From the entries, return every line where the string "with" shows up.

■ ■ ■

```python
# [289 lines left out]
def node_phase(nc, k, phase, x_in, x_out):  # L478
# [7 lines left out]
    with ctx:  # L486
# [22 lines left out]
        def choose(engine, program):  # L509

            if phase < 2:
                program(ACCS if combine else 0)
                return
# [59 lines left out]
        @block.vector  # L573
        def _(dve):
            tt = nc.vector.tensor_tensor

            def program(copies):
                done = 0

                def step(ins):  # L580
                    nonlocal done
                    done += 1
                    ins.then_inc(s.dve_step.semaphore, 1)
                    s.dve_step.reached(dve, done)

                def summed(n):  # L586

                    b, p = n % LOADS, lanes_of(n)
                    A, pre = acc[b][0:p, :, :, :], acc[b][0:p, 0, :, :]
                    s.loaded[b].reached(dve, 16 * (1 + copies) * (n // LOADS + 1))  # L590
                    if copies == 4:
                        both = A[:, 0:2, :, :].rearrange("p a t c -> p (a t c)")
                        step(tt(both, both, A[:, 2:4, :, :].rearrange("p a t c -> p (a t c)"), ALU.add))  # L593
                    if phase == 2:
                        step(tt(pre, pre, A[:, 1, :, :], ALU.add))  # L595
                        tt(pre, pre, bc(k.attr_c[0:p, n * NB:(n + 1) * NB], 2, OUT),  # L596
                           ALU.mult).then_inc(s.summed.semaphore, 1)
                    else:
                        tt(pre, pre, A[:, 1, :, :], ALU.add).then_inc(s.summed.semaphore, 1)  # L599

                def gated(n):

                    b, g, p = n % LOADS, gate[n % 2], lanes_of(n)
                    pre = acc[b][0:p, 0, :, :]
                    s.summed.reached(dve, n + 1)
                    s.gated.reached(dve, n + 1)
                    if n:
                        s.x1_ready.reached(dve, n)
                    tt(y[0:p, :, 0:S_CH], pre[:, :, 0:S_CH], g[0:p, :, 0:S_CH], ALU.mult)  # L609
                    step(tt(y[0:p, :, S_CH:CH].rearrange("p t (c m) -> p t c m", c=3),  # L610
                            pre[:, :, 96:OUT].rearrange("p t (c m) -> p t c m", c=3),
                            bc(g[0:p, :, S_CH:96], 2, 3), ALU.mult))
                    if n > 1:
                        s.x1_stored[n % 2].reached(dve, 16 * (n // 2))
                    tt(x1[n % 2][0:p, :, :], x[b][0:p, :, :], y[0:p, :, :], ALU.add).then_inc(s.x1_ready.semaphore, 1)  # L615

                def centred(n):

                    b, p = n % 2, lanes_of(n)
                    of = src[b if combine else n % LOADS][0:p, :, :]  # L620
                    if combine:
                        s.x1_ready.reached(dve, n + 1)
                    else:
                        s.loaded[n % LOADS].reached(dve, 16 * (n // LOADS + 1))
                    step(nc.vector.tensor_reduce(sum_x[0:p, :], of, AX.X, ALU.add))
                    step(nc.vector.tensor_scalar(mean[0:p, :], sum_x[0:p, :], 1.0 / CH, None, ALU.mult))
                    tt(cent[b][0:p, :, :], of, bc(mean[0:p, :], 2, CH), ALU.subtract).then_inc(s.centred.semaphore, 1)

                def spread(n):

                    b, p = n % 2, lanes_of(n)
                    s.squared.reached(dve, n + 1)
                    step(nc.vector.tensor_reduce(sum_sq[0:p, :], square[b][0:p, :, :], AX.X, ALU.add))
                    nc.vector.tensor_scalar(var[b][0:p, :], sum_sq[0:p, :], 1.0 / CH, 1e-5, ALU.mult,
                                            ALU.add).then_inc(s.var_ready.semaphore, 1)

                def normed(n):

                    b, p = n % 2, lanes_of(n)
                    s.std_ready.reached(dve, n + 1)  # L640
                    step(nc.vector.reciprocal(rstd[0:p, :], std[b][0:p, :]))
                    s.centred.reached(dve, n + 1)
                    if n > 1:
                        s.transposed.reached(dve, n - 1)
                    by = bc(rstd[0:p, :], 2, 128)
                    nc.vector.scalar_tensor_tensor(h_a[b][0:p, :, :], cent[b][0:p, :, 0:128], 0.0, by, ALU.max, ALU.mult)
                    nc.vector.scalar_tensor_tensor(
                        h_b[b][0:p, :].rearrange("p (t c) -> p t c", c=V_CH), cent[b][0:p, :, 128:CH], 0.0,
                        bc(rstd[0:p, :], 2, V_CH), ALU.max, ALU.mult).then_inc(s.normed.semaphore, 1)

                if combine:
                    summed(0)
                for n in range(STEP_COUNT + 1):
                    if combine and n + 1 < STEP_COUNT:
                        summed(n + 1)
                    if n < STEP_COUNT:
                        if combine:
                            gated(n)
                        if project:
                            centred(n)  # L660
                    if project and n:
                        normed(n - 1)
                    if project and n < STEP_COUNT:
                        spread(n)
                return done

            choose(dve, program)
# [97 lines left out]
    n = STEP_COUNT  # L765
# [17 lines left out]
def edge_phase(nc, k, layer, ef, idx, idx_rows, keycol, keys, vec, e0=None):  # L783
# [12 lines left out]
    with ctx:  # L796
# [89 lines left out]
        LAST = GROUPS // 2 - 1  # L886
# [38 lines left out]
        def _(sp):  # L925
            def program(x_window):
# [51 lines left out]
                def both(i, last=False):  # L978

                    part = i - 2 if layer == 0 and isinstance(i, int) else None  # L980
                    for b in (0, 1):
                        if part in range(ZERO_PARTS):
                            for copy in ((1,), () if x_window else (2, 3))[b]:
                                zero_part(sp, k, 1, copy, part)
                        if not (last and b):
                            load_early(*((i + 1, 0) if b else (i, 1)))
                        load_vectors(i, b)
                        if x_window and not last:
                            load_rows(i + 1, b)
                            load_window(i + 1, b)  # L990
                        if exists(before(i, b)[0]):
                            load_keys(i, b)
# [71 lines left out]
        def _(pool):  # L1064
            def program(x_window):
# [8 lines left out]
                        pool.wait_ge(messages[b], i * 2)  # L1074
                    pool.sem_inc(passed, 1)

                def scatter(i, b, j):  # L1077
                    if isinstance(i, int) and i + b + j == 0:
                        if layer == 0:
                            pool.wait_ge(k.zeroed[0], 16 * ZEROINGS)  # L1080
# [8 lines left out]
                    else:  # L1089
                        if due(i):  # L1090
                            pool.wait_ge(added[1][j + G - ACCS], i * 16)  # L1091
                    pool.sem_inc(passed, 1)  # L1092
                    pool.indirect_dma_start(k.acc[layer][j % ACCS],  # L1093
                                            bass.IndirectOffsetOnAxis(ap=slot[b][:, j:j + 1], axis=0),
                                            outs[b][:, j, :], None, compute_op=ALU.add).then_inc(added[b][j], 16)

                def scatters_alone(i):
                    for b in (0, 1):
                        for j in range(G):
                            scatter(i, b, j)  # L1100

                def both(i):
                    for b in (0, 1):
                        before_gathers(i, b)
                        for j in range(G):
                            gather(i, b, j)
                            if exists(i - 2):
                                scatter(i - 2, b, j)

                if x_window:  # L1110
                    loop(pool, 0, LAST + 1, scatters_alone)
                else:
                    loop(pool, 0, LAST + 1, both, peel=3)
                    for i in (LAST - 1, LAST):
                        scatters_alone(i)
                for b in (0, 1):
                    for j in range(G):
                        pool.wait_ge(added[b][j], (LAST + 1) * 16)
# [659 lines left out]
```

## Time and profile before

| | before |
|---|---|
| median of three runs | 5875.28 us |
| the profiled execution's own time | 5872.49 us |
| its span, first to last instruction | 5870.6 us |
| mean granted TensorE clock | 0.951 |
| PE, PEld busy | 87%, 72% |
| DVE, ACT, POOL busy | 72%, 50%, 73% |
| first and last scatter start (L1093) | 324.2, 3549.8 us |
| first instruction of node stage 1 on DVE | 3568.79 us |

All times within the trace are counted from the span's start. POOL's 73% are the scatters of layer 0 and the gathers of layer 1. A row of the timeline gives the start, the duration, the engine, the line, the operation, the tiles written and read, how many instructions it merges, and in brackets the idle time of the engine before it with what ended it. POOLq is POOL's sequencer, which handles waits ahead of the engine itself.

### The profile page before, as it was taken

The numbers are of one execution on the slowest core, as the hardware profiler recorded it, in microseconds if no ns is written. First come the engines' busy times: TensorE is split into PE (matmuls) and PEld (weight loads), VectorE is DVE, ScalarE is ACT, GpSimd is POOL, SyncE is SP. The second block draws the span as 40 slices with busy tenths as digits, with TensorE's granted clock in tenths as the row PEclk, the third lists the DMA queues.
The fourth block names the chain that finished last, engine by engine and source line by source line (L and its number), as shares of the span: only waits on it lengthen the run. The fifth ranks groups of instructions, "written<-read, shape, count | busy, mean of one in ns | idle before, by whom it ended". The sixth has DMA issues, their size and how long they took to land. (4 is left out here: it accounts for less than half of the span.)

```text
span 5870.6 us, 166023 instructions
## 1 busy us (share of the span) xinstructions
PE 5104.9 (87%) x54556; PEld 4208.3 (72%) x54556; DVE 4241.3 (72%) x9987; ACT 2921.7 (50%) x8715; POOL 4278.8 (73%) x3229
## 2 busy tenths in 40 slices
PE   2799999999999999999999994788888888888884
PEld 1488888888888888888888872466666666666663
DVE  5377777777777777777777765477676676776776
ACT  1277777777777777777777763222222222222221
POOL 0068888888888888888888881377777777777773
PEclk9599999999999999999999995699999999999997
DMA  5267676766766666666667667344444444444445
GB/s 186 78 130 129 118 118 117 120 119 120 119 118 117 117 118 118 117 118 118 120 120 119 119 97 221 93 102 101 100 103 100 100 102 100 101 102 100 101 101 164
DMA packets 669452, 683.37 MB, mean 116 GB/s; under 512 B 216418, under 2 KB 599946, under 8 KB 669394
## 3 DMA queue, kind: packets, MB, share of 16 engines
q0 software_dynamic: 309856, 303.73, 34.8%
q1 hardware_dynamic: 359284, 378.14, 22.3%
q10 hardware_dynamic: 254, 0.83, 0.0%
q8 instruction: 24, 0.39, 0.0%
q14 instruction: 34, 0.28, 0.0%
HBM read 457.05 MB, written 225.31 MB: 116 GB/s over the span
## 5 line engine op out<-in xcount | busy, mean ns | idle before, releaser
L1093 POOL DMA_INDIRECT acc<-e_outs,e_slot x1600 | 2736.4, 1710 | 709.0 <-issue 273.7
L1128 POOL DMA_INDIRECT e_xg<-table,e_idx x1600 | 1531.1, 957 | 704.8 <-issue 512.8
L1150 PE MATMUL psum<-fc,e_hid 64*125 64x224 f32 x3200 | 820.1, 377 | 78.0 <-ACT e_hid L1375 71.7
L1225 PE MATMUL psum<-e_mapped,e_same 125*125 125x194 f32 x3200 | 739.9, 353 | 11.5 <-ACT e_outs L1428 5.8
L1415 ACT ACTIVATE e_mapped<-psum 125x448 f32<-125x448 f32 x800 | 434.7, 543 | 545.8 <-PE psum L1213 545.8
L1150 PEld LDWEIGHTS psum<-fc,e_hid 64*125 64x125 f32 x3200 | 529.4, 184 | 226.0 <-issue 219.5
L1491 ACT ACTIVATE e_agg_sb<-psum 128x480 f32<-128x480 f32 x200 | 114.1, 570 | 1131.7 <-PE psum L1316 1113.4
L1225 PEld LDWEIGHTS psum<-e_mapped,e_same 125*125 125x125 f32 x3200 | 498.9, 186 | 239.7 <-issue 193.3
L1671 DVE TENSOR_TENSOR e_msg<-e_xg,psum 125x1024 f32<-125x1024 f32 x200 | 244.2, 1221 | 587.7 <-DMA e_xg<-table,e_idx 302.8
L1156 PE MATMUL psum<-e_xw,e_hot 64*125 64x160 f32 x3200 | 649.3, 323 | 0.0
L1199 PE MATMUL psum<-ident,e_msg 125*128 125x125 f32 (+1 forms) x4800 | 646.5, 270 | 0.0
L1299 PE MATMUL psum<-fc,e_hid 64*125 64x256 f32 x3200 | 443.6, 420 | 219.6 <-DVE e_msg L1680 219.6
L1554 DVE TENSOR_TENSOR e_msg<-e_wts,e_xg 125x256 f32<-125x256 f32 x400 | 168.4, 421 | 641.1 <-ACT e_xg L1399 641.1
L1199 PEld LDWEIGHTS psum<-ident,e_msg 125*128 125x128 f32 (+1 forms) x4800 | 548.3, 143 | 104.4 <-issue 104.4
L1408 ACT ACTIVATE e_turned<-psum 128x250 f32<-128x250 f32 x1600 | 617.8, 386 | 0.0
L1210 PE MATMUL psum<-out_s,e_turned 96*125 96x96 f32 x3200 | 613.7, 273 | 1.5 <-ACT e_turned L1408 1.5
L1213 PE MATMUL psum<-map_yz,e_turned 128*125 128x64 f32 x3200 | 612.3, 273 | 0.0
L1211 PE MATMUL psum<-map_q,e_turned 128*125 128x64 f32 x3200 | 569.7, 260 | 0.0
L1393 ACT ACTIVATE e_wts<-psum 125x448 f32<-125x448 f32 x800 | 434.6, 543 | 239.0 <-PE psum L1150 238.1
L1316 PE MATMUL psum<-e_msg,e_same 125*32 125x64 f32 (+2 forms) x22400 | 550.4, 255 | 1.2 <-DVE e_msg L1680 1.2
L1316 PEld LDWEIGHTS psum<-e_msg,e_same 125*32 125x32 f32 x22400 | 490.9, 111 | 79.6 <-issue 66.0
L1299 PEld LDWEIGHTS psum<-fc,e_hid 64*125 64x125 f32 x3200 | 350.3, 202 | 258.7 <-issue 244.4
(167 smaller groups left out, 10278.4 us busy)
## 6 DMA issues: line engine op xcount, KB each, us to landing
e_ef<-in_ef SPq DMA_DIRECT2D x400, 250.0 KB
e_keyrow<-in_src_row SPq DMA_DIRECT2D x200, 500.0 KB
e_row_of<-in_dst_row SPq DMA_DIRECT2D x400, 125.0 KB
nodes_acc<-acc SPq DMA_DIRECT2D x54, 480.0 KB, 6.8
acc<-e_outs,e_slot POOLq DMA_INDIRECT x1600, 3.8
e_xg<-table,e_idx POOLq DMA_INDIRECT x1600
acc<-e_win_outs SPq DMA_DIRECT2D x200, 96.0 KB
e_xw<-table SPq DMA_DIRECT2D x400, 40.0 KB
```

■ ■ ■

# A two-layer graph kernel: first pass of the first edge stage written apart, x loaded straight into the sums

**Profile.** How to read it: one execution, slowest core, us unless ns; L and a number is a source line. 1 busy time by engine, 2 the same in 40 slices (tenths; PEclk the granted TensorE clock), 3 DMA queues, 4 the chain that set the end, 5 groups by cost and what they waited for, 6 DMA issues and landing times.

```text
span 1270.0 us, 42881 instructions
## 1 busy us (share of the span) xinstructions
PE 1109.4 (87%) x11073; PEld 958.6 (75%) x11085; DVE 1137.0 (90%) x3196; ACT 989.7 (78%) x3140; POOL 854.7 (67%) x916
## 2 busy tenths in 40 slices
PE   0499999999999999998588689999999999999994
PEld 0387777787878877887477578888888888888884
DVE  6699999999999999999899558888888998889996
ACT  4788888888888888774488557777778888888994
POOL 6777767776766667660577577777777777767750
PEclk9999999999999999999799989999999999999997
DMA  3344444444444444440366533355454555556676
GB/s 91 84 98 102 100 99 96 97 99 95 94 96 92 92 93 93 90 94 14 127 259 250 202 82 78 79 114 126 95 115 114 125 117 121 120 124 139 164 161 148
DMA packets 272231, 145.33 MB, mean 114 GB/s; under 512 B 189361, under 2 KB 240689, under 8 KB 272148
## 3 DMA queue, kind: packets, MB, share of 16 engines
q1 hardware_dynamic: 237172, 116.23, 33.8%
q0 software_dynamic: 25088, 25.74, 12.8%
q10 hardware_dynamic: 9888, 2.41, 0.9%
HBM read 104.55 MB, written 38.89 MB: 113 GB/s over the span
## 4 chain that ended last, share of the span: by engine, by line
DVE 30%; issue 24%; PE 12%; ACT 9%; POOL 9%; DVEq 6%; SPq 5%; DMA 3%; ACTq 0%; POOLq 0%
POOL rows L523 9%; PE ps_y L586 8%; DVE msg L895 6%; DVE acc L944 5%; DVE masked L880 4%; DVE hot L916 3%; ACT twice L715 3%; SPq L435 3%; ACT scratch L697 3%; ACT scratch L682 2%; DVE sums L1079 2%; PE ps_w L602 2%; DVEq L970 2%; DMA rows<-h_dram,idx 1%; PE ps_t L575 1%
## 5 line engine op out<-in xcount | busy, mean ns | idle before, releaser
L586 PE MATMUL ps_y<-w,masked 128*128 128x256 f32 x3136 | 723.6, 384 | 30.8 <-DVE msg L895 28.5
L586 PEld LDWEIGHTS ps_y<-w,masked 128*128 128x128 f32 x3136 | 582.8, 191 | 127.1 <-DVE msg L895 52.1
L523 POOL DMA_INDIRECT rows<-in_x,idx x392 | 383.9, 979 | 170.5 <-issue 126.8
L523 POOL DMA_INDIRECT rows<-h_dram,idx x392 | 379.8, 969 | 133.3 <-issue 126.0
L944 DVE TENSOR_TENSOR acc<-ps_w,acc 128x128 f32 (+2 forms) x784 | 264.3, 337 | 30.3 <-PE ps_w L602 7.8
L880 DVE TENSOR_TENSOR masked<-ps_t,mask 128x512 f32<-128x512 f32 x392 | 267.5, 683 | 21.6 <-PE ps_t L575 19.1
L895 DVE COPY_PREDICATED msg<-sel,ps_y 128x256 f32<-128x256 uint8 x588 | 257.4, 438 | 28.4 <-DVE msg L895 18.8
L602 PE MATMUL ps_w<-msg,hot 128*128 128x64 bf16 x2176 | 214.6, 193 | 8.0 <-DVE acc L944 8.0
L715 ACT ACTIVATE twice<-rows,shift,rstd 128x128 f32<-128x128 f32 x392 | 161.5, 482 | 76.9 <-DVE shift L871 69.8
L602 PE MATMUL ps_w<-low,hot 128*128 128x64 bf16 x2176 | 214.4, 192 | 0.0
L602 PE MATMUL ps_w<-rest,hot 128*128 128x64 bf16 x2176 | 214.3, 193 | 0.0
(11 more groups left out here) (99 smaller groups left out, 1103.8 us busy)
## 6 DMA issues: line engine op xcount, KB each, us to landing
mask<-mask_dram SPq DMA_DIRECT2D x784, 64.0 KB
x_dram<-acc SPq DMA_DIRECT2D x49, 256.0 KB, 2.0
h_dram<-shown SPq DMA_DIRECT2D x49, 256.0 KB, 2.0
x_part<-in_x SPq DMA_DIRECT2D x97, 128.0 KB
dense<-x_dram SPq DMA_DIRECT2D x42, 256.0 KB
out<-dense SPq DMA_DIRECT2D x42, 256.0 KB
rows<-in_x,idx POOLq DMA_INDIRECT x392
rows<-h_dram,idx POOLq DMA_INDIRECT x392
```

■ ■ ■

Response:
    with ctx:  # L486
    with ctx:  # L796
All times within the trace are counted from the span's start. POOL's 73% are the scatters of layer 0 and the gathers of layer 1. A row of the timeline gives the start, the duration, the engine, the line, the operation, the tiles written and read, how many instructions it merges, and in brackets the idle time of the engine before it with what ended it. POOLq is POOL's sequencer, which handles waits ahead of the engine itself.
The numbers are of one execution on the slowest core, as the hardware profiler recorded it, in microseconds if no ns is written. First come the engines' busy times: TensorE is split into PE (matmuls) and PEld (weight loads), VectorE is DVE, ScalarE is ACT, GpSimd is POOL, SyncE is SP. The second block draws the span as 40 slices with busy tenths as digits, with TensorE's granted clock in tenths as the row PEclk, the third lists the DMA queues.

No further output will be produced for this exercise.